嘭!嘭!朱老爺如有神力,掙脫開衆人的阻擾,一直撞,一直撞,直至那處血肉模糊,痛到昏死過去。須臾,他的仆人向前将二指輕輕置于他鼻前,那處竟沒有了呼吸。
仆人面如土色,大喊:“老爺沒了!”
這句話如同晴天霹靂,在座賓客無不面無人色,鴉雀無聲。恐懼像潮水般蔓延,每個人都屏住呼吸,大氣都不敢出一聲。
反觀六重紫,他極其傲慢地不停拍着手叫好:“精彩!實在精彩!這場戲,果然出彩!”
一旁的王爺不知其身份,隻覺得他太過放肆了,于是低咳幾聲,以表不滿。
注意到聲響的六重紫冷冷掃了王爺一眼。
王爺想要開口說話,卻驚恐地發現自己竟然發不出任何聲音,一股寒意瞬間湧上心頭,冷汗涔涔。
“但這酒着實重了點,喝得都有點暈沉沉的,我先行告辭。”
六重紫留下這麼意味深長的一句,俯瞰衆人,冷哼一聲,不顧宿無的挽留,轉身消失于屏風後,留下一片詭異的氛圍。
“大人!大人!我抓到人了!”
剛靠吸完精氣恢複狀态的秦威神清氣爽,似是拖着什麼東西,朝宿無快步走來。待他見到蝶隐不在,更是竊喜不已。
他跪下行禮,道:“怕大人已知道地牢一事了,大人要如何罰秦威都可以,但請先讓秦威将功抵過。”
方才的一場鬧劇氣得宿無此刻心情欠佳,他随口應了一聲。
“大人你看!這是那名你尋找多年的斷掌女子。
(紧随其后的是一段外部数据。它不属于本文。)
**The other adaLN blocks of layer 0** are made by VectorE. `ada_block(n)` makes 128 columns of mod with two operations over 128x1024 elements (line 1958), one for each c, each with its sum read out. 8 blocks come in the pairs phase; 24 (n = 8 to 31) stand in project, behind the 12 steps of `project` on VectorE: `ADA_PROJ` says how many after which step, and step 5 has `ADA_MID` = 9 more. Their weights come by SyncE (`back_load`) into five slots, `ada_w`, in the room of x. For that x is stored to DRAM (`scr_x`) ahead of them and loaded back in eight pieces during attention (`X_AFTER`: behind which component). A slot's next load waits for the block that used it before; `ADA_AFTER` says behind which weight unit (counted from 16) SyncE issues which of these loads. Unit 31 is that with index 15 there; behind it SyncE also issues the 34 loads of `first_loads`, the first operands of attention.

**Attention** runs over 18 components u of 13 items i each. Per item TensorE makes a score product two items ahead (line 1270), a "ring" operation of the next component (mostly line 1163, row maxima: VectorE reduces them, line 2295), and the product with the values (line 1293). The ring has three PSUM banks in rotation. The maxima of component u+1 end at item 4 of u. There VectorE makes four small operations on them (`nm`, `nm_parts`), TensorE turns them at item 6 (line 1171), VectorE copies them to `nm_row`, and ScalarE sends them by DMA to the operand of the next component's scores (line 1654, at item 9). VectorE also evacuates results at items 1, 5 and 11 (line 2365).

”說着,秦威遞上和田玉簪,拉過屍體的手掌給宿無看。
看着那和田玉簪,宿無突覺腦中晃神,連忙側開目光。他忍住心中絞痛的異樣,勾手喚來在一旁值班的招四,“你認認,是她嗎?”
招四看着那冰冷的屍體,點頭作揖:“除面容外,她确實與當日那女子十分相似。”
此刻宿無頭痛欲裂,他拿起茶杯,掃過茶沫,輕嘬一口,不再言語。
被冷落的秦威連忙道:“這女子和青稚他們一夥的,也許我們可以利用她的屍體逼他們現身。”
“如何逼他們?”宿無問道。
“将其屍體挂在庭中吊起,供人觀賞如何?他們人族常說義氣一詞,定不會讓同伴被如此羞辱。”
宿無點頭示意,随即秦威迅速指示在場的侍衛将屍體挂在剛剛姽婳還在演奏的台上。
被喚的侍衛們哪裡做過如此殘忍之事,再加上剛剛朱老爺撞邪一事,個個左顧右盼,猶豫不決,不知該不該照做是好。秦威不耐煩了,一手将屍體往侍衛身上推,面容狠戾,逼得他們隻能按着照辦。
秦威高聲宣告:“此女行刺世子,其罪已誅。屍體挂至庭中以儆效尤!”
“姽婳!”
原在遠處觀望等待的徐媽媽看到在空中搖擺的那一抹水藍,瞬間坐不住了,奮不顧身地沖上去,緊緊抱住屍體的腳,淚如泉湧。
侍衛們想要拉走她,但她卻死死地抓住屍體的腳不放,哭喊着求饒道:“王爺!王妃!世子!咱家姽婳一姑娘家,怎會做出行刺世子之事!求你們放過姽婳屍身,讓咱家帶回去入葬吧!”
“嗯?有道理,一屆女流之輩确實不行。”
聽到一半,徐媽媽眼前一亮,卻被下一句話擊潰。